EXERCISE GOAL: Line count for "passed": give the number of lines in the records below that hold it, and nothing else.

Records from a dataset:
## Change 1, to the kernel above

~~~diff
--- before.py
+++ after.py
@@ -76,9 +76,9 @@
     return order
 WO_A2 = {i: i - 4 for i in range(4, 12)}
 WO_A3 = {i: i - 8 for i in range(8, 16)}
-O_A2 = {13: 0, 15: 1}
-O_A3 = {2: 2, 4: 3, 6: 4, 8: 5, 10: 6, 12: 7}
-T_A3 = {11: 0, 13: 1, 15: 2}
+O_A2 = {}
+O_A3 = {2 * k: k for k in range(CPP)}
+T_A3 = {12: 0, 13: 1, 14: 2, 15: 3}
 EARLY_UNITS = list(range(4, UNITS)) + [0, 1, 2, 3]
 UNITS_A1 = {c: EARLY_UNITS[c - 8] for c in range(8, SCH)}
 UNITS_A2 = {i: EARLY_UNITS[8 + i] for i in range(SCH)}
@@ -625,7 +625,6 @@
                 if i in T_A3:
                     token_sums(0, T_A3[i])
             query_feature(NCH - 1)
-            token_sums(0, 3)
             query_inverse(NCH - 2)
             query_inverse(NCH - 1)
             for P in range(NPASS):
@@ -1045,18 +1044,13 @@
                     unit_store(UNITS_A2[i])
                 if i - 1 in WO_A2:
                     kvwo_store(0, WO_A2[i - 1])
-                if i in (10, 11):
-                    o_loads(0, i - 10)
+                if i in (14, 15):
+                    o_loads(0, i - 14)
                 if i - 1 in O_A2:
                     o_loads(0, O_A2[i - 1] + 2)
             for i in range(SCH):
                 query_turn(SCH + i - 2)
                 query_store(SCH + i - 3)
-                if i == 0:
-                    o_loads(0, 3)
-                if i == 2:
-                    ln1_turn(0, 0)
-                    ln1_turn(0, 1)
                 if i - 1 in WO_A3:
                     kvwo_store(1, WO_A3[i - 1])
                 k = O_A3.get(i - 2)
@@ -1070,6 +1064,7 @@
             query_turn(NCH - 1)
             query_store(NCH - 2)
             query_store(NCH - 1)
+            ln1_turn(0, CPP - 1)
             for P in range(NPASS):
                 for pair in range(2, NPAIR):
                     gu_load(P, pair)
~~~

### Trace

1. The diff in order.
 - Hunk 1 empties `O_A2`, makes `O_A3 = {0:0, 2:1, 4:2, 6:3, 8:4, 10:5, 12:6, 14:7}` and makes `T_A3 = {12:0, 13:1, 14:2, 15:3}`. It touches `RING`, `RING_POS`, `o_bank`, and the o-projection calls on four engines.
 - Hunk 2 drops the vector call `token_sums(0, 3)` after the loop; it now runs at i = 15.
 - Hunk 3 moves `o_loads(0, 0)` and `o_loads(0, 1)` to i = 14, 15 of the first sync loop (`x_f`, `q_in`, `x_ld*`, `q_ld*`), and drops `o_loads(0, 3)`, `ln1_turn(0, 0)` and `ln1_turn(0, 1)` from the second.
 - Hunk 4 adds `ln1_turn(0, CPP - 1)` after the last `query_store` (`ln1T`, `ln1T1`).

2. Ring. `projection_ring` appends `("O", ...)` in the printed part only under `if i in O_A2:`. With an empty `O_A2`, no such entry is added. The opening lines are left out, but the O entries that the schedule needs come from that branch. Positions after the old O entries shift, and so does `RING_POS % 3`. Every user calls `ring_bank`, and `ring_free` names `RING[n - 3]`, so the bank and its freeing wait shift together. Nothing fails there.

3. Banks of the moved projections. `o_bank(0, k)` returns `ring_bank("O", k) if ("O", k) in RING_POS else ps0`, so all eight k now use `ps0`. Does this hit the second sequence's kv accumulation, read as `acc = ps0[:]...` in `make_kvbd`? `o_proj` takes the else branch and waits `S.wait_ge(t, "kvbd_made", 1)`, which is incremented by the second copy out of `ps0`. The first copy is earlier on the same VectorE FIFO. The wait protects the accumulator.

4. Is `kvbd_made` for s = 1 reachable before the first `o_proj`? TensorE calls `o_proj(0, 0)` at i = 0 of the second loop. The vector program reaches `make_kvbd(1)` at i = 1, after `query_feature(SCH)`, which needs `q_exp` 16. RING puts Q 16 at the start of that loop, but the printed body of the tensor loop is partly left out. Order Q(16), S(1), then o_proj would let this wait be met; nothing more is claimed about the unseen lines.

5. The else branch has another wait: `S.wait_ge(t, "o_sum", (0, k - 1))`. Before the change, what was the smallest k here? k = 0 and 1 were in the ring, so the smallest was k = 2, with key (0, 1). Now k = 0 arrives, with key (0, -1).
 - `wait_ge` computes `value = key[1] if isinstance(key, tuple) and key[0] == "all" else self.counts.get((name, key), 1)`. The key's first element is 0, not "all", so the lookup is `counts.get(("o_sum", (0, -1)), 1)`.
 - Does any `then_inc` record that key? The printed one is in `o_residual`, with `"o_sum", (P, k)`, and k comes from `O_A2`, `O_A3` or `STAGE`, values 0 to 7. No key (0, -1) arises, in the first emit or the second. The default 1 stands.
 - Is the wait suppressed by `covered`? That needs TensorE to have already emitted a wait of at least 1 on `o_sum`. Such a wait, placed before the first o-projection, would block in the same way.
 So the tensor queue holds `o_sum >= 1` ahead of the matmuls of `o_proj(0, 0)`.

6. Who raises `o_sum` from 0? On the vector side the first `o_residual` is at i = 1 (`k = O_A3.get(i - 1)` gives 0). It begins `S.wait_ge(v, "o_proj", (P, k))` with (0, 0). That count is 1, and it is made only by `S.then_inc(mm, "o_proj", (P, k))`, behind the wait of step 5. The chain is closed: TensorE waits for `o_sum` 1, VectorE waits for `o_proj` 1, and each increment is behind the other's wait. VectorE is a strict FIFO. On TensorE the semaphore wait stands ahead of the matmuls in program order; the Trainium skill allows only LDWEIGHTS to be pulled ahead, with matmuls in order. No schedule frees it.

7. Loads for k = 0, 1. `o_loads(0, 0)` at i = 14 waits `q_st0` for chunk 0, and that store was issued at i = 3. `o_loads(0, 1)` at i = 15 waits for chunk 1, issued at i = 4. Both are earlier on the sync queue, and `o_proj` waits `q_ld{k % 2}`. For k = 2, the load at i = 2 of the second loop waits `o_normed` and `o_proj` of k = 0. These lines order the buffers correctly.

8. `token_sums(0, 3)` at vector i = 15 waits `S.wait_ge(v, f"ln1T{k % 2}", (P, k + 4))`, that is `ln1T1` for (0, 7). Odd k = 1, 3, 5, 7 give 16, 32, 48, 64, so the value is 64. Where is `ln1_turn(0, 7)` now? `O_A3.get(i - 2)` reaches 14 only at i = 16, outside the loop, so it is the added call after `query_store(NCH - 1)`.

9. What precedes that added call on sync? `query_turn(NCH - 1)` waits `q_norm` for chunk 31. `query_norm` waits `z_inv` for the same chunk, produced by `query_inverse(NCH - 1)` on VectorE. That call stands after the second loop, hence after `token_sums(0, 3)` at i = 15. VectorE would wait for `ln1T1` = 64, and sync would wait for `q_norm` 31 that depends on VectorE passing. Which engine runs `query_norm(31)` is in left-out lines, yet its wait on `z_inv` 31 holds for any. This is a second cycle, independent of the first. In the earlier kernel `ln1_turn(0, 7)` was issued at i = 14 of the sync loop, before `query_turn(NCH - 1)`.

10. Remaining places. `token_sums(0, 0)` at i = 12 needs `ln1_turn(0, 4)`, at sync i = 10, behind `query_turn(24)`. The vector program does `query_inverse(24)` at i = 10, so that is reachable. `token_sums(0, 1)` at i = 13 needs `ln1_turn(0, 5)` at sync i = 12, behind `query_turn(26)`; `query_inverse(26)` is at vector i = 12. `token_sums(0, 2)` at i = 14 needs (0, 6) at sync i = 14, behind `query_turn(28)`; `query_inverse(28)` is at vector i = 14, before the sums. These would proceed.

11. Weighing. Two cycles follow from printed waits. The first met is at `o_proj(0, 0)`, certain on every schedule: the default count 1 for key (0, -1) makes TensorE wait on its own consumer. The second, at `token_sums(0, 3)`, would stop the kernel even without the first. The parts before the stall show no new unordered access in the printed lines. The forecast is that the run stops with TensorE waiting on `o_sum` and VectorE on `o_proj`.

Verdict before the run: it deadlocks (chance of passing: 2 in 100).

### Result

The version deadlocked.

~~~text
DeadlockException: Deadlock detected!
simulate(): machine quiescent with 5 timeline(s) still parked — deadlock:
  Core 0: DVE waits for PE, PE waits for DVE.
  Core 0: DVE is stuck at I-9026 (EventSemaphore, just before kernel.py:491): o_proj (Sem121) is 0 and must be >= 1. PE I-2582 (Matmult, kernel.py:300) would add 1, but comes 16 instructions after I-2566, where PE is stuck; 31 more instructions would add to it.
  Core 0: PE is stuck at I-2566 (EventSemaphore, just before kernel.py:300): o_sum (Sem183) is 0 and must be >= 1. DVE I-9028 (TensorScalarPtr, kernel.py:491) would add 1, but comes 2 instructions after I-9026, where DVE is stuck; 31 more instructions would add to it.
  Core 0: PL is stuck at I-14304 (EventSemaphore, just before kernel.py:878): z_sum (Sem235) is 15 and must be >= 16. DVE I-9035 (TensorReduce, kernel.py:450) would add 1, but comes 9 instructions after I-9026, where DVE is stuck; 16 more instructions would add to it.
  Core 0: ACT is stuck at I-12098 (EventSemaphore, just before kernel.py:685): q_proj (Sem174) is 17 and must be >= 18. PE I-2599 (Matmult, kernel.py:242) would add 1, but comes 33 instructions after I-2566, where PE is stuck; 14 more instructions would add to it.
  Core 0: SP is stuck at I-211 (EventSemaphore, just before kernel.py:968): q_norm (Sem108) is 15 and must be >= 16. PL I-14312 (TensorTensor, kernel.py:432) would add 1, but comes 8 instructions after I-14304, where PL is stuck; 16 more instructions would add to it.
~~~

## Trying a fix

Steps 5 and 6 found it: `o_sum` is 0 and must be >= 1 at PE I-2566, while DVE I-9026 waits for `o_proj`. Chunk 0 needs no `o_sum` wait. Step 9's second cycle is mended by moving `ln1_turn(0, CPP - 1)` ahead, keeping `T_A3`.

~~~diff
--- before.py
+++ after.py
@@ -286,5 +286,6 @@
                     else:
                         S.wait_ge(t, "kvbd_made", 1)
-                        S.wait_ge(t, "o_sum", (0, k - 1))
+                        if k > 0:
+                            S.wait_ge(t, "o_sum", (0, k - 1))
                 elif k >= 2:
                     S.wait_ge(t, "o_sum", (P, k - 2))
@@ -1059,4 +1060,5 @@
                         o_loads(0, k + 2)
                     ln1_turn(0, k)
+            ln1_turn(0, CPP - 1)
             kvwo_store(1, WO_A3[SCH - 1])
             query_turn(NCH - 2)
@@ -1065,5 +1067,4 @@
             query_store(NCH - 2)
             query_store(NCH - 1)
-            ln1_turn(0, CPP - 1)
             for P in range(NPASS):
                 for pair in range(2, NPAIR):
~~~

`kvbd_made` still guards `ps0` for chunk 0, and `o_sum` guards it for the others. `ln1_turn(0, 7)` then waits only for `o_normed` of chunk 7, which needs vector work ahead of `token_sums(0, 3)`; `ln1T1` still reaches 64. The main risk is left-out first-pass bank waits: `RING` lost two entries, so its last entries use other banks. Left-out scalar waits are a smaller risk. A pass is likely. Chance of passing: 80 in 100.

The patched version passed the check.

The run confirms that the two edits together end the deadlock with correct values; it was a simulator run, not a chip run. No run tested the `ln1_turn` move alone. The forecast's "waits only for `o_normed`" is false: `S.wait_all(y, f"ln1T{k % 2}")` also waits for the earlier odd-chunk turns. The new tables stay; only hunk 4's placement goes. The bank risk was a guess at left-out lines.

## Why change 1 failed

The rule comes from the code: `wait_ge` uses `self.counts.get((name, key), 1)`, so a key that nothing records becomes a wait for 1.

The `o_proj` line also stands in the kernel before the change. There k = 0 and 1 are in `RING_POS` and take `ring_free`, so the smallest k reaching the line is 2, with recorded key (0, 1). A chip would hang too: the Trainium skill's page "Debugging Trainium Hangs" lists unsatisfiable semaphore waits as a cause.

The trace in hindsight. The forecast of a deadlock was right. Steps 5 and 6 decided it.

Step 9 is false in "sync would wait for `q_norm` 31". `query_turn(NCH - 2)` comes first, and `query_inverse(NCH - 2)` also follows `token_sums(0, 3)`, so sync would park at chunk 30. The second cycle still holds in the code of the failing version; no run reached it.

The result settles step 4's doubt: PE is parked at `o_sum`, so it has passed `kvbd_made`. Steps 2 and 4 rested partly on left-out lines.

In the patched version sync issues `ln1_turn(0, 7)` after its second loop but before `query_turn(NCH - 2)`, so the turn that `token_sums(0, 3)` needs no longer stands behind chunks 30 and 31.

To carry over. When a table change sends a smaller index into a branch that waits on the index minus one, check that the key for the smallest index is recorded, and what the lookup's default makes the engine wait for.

RESPONSE FOR THIS EXERCISE: 2